→ **Activity**:
The required answer is a copy of each line in the entries below that includes "becomes".
Start of Material for this task
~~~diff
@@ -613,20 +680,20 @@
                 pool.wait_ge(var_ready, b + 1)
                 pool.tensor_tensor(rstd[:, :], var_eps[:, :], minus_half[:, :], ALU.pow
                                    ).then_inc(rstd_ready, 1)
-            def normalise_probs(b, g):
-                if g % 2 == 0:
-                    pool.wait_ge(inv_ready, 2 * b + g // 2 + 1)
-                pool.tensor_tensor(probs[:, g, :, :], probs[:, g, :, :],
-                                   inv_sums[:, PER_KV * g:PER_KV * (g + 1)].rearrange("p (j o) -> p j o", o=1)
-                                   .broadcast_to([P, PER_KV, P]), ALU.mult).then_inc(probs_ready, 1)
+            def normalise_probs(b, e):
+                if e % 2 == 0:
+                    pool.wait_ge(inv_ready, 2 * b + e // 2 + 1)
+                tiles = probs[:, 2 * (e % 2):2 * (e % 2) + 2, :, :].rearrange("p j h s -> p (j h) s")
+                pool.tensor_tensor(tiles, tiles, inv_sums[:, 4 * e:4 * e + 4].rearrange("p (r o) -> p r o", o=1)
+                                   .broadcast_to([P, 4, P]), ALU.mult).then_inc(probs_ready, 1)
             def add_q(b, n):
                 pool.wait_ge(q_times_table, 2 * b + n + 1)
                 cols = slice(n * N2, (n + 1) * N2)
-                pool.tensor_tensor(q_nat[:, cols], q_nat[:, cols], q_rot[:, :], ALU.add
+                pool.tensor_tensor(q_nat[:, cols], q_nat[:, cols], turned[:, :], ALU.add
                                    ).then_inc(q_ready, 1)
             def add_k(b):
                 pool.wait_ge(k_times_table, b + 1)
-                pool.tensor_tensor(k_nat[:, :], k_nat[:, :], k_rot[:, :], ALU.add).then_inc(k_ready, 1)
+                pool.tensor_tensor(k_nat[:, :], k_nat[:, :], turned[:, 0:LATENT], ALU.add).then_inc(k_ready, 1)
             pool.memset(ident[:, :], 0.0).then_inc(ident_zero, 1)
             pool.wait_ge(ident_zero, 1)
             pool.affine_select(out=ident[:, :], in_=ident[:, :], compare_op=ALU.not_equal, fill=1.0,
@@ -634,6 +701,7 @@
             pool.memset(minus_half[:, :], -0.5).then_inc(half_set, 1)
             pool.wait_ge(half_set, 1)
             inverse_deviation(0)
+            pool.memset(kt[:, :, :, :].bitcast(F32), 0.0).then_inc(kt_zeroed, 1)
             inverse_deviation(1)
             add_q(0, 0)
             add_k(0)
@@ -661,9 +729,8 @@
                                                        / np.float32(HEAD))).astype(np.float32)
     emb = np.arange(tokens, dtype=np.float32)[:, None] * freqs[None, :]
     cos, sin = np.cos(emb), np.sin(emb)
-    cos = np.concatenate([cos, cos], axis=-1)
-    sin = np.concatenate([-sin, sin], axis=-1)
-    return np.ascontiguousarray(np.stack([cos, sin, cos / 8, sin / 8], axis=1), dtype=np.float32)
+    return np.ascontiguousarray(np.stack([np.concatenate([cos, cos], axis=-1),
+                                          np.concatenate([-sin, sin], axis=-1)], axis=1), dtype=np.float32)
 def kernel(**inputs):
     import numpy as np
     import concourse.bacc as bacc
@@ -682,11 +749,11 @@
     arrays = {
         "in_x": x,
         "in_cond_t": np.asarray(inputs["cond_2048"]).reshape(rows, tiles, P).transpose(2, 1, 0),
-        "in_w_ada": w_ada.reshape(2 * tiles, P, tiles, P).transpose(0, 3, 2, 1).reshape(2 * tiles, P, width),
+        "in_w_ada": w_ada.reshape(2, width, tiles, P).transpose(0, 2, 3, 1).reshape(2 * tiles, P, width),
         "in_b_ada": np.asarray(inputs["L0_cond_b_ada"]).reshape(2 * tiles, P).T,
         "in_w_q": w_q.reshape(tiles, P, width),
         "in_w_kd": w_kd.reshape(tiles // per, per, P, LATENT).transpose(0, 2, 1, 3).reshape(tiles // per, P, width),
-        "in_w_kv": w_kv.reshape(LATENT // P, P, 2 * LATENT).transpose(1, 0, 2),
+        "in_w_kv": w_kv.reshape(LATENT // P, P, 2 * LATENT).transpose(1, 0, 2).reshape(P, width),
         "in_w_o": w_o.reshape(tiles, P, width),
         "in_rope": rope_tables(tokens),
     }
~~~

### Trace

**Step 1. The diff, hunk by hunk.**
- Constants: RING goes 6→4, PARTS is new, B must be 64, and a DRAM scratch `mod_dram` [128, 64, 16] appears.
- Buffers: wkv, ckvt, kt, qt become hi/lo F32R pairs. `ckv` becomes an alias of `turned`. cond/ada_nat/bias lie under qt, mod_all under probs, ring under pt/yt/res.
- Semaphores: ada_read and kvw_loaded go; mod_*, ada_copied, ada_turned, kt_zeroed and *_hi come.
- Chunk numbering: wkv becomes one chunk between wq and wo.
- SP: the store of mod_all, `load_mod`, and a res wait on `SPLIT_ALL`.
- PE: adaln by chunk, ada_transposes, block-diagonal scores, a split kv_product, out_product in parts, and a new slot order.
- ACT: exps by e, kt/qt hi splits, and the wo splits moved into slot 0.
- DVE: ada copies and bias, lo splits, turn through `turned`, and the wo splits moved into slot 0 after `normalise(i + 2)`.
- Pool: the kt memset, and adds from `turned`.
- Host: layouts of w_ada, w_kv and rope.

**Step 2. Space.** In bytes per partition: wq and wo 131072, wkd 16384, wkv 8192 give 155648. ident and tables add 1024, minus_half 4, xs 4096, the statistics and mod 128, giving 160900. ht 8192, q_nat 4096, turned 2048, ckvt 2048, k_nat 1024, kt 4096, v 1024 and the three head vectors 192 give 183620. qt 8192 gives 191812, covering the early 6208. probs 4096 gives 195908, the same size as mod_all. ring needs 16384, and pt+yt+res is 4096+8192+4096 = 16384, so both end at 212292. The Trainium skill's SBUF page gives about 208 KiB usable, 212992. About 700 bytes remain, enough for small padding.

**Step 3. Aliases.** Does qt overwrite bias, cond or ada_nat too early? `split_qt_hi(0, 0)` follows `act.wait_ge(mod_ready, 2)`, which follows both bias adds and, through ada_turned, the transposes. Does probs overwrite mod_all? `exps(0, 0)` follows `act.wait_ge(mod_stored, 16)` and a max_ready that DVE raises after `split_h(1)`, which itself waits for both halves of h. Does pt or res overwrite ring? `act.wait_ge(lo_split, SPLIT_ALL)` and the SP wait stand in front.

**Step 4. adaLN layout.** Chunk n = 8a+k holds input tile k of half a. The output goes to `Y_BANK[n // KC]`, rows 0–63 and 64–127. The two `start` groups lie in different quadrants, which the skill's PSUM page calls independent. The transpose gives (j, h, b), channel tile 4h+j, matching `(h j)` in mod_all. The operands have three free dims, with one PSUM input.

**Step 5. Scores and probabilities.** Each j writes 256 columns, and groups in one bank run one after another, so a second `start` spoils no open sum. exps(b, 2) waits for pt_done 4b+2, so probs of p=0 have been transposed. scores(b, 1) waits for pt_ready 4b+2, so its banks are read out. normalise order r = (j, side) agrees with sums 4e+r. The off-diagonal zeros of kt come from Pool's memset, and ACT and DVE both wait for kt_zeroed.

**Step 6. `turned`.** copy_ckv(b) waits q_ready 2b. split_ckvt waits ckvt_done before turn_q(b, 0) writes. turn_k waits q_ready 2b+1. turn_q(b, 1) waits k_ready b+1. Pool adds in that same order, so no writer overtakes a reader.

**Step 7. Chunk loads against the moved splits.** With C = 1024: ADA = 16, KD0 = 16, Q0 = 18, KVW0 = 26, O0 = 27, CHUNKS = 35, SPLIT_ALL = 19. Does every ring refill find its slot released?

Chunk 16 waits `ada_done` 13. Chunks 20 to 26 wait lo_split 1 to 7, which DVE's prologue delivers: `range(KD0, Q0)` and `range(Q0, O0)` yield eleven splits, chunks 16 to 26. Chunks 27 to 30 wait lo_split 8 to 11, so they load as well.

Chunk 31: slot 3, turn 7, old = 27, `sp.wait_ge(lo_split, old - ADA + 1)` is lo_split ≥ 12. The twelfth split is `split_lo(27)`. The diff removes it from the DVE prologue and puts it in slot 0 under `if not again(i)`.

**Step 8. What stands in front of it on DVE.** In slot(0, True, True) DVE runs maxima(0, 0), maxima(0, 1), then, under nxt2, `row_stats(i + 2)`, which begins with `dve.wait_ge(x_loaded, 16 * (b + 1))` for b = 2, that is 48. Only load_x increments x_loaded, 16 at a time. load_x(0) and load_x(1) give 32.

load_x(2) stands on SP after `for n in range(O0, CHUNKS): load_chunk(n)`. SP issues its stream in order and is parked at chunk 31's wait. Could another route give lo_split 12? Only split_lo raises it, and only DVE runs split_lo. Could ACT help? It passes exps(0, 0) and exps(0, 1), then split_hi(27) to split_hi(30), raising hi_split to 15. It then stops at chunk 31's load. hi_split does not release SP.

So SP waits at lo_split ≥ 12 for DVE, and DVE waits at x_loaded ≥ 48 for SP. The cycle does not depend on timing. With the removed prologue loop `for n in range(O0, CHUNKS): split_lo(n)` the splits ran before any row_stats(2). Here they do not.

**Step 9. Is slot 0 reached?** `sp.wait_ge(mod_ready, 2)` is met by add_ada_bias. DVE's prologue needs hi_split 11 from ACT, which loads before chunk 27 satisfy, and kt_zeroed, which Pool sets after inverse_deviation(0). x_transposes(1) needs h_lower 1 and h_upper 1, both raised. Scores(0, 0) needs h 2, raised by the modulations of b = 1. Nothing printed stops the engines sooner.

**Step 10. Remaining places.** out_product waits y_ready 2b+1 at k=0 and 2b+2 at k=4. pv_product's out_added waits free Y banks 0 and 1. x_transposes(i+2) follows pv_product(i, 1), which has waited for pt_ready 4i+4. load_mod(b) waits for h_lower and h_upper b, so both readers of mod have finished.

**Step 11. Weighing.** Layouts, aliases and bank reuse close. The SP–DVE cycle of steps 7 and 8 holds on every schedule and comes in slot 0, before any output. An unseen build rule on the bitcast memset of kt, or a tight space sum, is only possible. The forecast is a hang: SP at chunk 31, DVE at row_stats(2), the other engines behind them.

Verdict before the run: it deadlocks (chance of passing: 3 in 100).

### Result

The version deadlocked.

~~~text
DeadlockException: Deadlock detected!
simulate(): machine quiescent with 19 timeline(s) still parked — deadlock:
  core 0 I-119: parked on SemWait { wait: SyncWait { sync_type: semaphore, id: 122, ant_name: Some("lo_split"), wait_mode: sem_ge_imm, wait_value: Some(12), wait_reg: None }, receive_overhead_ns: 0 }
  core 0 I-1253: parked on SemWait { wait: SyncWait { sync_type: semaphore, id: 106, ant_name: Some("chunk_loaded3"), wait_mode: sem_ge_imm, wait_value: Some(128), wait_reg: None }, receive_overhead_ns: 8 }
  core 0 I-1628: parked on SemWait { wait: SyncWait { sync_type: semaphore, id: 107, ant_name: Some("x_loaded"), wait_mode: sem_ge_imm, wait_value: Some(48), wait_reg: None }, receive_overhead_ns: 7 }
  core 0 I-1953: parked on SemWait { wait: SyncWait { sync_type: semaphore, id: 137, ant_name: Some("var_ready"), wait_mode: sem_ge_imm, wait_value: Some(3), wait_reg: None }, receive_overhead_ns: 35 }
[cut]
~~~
End of Material for this task
→ **Task result**:
- Buffers: wkv, ckvt, kt, qt become hi/lo F32R pairs. `ckv` becomes an alias of `turned`. cond/ada_nat/bias lie under qt, mod_all under probs, ring under pt/yt/res.
- Chunk numbering: wkv becomes one chunk between wq and wo.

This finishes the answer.